On August 6, 2012, the Company entered into an Agreement and Plan of Merger (as it may be amended from time to time, the “merger agreement”), with THD At-Home Services, Inc., a Delaware corporation (“Parent”), which is a direct, wholly-owned subsidiary of The Home Depot, Inc. (“The Home Depot”), and Umpire Acquisition Corp., a Delaware corporation and wholly-owned subsidiary of Parent (“Merger Sub”), providing for the merger (the “merger”) of Merger Sub with and into the Company with the Company being the surviving corporation. Following the merger, the Company will cease to be a publicly traded company and will be a wholly-owned subsidiary of Parent.

If the merger is completed, each share of common stock of the Company issued and outstanding immediately prior to the effective time of the merger, with certain exceptions set forth in the proxy statement, will be converted into the right to receive $12.50 in cash, without interest and less any applicable withholding taxes (the “merger consideration”).

At the special meeting, stockholders are being asked to consider and vote on (a) a proposal to adopt the merger agreement, (b) a proposal to approve, on a nonbinding, advisory basis, the “golden parachute” compensation (as defined in the regulations of the Securities and Exchange Commission) that may be paid or become payable to the Company’s named executive officers in connection with the consummation of the merger, as described in the proxy statement, and (c) a proposal to approve the adjournment of the special meeting, if necessary, to solicit additional proxies if there are not sufficient votes at the time of the special meeting to approve the proposal to adopt the merger agreement.

After careful consideration, the board of directors of the Company has unanimously approved the merger agreement and the merger and declared the merger agreement and the merger to be advisable, fair to and in the best interests of the Company and its stockholders. The board of directors of the Company unanimously recommends that all stockholders vote “FOR” the approval of the proposal to adopt the merger agreement, “FOR” the approval, on a nonbinding, advisory basis, of the proposal regarding “golden parachute” compensation that may be paid or become payable to the Company’s named executive officers in connection with the consummation of the merger and “FOR” the approval of the proposal to adjourn the special meeting, if necessary, to solicit additional proxies.


Your vote is very important. Please vote by telephone, via the Internet or please sign, date and return the enclosed proxy card or voting instruction form in the postage-paid return envelope provided to you.

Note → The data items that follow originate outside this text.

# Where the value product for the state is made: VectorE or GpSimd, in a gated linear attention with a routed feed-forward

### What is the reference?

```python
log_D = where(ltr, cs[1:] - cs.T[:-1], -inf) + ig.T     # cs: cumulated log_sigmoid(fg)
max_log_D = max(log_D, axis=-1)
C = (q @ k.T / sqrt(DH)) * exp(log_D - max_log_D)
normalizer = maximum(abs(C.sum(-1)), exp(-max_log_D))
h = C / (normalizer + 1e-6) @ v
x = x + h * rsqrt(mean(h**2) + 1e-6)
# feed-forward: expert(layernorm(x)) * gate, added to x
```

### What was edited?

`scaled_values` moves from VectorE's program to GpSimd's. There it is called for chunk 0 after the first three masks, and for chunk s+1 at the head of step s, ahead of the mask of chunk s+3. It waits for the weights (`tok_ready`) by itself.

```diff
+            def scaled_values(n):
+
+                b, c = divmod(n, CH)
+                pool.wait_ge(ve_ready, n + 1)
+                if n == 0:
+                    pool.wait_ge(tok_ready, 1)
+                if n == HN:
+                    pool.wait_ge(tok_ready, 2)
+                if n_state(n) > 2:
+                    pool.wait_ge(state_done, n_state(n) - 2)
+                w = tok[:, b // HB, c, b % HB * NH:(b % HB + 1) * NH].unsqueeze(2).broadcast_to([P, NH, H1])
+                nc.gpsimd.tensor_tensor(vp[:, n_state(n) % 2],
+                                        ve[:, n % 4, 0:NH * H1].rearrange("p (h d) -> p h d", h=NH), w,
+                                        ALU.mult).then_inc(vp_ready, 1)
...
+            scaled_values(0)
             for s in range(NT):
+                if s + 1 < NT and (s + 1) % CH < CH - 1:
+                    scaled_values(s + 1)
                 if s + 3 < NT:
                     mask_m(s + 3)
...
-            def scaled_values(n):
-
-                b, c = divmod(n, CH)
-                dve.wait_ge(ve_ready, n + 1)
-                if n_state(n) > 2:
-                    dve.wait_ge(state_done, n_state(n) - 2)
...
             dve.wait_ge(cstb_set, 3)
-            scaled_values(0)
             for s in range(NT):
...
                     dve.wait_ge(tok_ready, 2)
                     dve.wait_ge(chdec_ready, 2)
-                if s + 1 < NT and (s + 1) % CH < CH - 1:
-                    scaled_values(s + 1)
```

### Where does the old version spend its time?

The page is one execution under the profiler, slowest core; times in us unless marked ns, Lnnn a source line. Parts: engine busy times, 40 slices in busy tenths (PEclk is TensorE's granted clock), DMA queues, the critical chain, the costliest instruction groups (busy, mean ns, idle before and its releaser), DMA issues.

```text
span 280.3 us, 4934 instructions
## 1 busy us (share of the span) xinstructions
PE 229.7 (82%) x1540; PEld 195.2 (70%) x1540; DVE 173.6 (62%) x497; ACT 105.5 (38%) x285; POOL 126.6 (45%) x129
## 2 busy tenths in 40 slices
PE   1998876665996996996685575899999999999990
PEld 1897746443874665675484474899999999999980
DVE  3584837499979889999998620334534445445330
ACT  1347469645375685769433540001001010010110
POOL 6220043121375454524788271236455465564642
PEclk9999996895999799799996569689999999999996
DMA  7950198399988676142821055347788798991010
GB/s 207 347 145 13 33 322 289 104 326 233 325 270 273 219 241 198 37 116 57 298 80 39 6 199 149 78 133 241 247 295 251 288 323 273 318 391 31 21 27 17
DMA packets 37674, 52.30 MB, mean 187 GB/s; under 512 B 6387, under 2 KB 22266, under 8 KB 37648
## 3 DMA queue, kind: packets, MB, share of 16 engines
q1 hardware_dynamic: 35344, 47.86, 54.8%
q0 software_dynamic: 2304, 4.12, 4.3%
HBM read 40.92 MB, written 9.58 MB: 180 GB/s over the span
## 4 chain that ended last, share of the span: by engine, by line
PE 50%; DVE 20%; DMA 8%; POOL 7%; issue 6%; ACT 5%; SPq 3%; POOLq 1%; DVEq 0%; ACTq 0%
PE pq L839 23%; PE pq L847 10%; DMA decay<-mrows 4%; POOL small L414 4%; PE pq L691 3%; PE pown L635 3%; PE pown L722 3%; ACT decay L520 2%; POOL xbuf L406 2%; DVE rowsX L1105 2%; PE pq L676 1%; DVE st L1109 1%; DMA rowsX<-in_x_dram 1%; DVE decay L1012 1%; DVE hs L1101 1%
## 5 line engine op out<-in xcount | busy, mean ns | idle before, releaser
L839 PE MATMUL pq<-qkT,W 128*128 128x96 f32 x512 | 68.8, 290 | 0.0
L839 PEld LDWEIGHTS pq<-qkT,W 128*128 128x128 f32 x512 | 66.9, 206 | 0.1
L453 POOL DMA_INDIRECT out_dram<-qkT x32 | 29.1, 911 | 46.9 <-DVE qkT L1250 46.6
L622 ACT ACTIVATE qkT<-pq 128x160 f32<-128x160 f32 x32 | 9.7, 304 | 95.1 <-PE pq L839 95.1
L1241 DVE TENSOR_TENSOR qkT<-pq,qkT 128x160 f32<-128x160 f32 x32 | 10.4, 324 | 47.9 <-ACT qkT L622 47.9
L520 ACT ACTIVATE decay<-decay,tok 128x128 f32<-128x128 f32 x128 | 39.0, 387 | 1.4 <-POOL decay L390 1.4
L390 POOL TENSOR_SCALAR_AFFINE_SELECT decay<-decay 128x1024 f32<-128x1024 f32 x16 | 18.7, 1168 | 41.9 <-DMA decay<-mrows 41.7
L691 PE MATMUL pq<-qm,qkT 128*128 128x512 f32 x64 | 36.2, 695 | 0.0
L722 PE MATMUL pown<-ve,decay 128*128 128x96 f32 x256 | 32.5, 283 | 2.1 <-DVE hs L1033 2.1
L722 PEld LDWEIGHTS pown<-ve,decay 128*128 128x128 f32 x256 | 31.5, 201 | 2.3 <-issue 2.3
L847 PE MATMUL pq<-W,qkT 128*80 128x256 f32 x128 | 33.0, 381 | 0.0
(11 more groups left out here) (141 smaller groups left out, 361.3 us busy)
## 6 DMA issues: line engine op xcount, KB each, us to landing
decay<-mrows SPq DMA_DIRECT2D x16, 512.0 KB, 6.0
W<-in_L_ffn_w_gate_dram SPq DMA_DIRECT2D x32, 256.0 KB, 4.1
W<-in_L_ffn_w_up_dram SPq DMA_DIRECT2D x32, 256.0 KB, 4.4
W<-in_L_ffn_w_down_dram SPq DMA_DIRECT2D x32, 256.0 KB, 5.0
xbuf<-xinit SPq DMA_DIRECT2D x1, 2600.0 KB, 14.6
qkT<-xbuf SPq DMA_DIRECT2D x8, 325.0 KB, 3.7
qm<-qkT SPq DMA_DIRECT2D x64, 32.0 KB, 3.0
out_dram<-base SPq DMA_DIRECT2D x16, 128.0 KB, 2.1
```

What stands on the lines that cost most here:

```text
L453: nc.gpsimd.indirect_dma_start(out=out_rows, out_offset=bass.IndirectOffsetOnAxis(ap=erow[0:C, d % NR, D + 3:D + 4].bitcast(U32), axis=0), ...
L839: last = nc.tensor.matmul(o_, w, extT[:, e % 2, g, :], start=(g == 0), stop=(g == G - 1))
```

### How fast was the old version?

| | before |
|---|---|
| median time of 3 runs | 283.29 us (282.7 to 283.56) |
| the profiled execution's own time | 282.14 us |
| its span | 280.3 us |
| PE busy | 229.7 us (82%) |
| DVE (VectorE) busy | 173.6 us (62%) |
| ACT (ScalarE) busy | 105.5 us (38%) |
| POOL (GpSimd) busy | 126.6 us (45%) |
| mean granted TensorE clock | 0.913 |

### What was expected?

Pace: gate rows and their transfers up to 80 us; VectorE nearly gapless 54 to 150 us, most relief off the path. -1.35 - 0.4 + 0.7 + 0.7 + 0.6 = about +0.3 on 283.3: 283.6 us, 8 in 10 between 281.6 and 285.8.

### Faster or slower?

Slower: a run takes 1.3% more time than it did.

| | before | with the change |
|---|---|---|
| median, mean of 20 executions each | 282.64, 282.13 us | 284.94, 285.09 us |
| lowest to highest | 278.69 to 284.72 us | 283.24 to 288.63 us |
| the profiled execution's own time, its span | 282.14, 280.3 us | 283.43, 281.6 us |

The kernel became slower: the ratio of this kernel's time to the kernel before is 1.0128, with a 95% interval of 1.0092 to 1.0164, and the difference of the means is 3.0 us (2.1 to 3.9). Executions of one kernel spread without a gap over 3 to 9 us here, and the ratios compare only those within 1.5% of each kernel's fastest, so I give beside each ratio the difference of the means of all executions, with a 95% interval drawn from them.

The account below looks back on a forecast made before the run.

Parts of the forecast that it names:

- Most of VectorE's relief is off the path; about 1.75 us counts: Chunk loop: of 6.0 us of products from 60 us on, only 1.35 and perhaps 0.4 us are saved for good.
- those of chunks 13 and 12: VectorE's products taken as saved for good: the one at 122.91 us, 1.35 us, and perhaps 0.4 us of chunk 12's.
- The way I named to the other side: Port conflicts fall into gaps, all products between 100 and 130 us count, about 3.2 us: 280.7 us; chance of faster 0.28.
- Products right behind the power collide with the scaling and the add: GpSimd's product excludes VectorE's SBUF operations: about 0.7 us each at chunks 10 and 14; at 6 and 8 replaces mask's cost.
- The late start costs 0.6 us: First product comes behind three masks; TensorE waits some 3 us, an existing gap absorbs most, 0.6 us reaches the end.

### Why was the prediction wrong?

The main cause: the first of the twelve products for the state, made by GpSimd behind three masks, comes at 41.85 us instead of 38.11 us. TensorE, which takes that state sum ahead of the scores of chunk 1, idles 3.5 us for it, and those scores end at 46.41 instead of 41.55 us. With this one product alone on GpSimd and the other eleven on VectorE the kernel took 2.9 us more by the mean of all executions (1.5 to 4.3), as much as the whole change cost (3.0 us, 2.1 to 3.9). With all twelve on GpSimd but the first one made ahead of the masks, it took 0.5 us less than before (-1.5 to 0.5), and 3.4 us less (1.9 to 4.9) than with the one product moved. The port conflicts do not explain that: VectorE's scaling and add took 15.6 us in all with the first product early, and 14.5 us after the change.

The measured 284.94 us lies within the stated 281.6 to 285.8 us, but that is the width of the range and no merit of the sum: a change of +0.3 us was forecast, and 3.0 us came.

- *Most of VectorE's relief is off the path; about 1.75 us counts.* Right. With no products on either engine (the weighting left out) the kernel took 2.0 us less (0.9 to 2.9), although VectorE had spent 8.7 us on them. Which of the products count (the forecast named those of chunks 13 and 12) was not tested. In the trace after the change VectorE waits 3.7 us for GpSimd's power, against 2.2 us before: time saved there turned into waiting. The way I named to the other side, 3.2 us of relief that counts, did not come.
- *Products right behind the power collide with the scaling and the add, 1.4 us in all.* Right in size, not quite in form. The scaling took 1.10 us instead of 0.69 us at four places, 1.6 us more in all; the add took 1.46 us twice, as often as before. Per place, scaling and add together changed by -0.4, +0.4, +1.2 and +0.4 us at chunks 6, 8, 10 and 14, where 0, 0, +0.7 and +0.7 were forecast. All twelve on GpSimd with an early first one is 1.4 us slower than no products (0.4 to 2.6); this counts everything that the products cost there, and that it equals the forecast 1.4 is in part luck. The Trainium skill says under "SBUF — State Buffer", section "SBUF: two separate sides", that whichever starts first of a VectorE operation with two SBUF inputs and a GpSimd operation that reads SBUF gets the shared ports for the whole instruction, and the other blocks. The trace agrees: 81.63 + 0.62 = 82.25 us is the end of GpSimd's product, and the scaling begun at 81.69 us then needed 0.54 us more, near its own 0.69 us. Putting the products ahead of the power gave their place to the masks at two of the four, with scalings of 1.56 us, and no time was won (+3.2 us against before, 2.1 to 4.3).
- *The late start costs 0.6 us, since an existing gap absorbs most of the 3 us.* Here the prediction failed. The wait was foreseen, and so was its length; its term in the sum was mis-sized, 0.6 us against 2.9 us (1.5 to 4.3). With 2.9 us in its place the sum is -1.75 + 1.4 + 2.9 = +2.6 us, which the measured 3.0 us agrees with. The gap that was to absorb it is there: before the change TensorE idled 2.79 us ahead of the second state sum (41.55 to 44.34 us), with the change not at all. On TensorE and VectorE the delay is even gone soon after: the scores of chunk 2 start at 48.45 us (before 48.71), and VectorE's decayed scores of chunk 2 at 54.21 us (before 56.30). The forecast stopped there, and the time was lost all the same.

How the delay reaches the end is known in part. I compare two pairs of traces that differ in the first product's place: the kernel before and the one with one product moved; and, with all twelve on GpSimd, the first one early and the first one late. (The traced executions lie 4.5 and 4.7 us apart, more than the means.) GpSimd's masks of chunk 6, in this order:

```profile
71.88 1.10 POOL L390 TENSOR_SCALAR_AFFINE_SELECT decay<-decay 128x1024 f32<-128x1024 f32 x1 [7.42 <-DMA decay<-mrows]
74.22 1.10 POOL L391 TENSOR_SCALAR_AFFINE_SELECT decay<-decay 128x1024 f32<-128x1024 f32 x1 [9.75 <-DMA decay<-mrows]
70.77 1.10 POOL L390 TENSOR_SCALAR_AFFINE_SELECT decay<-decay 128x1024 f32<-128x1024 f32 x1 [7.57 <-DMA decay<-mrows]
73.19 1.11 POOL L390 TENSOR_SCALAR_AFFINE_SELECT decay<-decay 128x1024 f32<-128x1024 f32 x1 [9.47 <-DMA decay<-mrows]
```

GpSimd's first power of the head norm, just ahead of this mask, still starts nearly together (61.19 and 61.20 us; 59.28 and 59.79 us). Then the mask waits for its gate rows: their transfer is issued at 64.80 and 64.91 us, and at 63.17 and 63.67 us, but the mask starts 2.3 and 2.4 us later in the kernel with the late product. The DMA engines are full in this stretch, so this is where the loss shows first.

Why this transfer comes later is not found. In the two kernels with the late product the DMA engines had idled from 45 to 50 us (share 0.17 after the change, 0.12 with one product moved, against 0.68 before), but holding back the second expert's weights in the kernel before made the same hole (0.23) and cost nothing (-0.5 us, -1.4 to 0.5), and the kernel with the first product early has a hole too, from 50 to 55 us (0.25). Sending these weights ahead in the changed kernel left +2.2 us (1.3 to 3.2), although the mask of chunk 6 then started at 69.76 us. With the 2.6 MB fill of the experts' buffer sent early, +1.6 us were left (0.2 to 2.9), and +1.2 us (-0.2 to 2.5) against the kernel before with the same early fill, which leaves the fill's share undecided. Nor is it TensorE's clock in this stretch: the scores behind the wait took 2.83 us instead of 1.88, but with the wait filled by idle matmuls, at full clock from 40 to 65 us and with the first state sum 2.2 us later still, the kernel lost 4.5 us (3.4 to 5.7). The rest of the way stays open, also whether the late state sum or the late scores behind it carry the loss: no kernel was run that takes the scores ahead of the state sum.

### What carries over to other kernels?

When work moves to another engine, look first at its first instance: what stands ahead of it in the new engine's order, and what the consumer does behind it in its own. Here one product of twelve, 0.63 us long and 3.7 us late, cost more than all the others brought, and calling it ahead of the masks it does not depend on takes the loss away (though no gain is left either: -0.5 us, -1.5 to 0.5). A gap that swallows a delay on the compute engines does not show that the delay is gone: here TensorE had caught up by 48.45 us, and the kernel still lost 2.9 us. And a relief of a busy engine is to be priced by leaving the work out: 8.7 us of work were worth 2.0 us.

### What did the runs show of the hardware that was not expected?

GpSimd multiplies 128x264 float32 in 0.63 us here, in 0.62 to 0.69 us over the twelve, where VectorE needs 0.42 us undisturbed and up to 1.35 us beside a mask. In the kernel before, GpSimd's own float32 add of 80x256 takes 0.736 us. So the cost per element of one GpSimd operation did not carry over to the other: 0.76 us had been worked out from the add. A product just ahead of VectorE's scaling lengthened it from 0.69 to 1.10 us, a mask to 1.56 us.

On behalf of your board of directors, thank you for your cooperation and continued support.

 

Sincerely,
/s/ Murray H. Gross
Murray H. Gross
Chairman of the Board, President
and Chief Executive Officer

You may use one of the following simple methods to promptly provide your voting instructions:

 

  1. Vote by Internet: Go to the website listed on your proxy card or voting instruction form. Have your control number listed on the proxy card or voting instruction form ready and follow the online instructions.

 

  2. Vote by Telephone: Call the toll-free number listed on your proxy card or voting instruction form. Have your control number listed on the proxy card or voting instruction form ready and follow the simple instructions.